[Records shown — start]

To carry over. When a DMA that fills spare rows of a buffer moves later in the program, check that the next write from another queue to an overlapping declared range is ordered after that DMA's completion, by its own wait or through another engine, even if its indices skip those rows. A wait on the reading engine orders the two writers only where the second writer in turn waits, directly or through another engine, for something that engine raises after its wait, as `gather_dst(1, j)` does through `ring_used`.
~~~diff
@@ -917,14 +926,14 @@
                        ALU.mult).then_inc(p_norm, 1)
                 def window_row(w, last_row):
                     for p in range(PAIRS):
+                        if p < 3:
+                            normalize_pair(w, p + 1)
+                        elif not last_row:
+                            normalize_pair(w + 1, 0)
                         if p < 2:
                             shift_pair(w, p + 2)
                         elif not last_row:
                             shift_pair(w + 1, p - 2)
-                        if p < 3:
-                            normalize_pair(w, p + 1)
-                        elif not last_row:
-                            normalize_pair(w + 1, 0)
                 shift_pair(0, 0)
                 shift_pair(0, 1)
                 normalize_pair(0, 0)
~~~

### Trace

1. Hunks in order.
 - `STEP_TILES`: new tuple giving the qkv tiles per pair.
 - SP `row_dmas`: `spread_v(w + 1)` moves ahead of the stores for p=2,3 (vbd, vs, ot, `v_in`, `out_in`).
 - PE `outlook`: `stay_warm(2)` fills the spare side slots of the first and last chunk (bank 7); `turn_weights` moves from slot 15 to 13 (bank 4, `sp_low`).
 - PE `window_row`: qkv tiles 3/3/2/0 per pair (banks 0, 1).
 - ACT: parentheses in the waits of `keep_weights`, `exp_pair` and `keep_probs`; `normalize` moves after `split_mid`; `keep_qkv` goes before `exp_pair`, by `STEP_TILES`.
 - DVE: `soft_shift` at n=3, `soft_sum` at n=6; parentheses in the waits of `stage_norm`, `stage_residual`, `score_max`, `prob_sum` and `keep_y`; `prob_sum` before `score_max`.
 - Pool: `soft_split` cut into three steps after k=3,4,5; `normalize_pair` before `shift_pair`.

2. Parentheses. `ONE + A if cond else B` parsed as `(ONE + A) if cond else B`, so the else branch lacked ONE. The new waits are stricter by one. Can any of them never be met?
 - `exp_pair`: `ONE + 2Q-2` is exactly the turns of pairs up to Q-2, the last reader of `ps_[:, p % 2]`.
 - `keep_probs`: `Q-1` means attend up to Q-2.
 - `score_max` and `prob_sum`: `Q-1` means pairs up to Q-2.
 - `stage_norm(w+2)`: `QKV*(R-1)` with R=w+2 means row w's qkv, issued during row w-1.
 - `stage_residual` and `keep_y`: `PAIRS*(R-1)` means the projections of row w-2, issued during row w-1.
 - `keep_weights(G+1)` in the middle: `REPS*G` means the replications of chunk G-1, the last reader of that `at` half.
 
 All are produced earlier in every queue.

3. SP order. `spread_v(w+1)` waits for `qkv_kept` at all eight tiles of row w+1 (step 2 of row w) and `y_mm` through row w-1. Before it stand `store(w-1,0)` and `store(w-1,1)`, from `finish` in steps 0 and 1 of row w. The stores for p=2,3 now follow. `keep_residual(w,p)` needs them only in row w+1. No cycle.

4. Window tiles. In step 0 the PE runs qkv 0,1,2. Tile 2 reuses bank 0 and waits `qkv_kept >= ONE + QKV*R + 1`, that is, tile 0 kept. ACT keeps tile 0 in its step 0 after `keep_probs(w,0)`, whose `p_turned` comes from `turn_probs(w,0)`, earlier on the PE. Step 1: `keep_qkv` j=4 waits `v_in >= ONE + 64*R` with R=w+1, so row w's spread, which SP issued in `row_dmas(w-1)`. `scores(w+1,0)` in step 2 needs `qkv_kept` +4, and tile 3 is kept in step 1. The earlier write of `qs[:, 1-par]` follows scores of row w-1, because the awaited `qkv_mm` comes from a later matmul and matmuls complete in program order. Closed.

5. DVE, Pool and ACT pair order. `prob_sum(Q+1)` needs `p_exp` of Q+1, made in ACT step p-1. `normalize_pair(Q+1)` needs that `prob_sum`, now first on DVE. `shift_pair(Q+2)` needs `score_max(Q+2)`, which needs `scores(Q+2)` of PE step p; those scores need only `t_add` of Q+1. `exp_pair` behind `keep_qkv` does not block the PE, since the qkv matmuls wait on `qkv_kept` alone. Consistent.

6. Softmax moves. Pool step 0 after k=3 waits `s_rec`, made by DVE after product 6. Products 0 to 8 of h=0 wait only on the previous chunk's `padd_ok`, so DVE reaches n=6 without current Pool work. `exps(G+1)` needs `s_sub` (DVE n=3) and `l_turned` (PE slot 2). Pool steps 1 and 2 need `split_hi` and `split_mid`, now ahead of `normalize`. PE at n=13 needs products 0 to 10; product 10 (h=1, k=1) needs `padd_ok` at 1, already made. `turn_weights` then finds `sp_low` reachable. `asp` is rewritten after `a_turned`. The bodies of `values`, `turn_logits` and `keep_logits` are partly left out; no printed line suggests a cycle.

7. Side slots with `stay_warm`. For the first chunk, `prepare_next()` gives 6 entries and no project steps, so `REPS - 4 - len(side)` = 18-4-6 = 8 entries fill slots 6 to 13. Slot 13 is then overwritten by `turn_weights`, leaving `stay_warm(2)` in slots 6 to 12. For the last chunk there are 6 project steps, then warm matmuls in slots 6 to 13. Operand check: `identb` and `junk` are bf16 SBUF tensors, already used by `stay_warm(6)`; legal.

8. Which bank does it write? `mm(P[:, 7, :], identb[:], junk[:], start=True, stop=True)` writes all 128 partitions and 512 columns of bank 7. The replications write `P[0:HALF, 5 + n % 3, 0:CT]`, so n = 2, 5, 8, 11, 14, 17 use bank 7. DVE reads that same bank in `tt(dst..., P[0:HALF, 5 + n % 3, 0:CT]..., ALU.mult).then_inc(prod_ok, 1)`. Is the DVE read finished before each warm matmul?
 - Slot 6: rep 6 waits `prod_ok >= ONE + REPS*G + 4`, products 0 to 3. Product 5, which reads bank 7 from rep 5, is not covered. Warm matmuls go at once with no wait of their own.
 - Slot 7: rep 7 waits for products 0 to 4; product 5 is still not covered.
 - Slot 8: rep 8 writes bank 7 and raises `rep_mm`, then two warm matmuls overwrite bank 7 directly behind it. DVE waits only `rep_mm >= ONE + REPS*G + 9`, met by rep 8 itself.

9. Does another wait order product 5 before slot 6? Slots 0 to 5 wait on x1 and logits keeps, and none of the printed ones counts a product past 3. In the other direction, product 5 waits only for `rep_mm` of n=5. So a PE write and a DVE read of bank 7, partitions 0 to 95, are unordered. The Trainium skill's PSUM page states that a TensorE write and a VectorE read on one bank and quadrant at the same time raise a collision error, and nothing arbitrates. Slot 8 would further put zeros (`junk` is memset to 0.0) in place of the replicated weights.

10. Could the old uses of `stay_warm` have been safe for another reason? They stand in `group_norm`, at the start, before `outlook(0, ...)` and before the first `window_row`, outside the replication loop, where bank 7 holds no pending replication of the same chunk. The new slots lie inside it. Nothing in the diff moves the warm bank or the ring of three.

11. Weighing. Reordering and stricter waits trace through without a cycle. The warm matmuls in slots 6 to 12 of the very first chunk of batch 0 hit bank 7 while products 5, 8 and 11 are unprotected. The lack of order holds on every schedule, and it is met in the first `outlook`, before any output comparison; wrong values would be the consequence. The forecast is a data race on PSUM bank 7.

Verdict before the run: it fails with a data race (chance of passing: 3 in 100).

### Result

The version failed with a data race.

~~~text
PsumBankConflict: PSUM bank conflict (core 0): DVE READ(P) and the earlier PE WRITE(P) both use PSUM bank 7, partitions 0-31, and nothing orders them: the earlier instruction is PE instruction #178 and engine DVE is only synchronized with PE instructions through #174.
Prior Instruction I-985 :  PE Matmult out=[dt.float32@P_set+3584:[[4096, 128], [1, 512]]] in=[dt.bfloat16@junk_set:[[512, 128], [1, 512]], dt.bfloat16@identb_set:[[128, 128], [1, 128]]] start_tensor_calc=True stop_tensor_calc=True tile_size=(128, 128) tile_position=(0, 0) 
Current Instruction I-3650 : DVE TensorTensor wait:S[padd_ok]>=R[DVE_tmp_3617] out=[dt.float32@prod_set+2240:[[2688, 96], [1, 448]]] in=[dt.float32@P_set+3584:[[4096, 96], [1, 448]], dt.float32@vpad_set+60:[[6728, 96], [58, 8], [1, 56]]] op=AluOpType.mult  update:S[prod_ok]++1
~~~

[Records shown — finish]

*Assignment*:
What are the lines above, starting at the one with "tiles per pair." and ending at the one with "- ACT: parentheses"? Give them again exactly, and only them.

*Response*:
 - `STEP_TILES`: new tuple giving the qkv tiles per pair.
 - SP `row_dmas`: `spread_v(w + 1)` moves ahead of the stores for p=2,3 (vbd, vs, ot, `v_in`, `out_in`).
 - PE `outlook`: `stay_warm(2)` fills the spare side slots of the first and last chunk (bank 7); `turn_weights` moves from slot 15 to 13 (bank 4, `sp_low`).
 - PE `window_row`: qkv tiles 3/3/2/0 per pair (banks 0, 1).
 - ACT: parentheses in the waits of `keep_weights`, `exp_pair` and `keep_probs`; `normalize` moves after `split_mid`; `keep_qkv` goes before `exp_pair`, by `STEP_TILES`.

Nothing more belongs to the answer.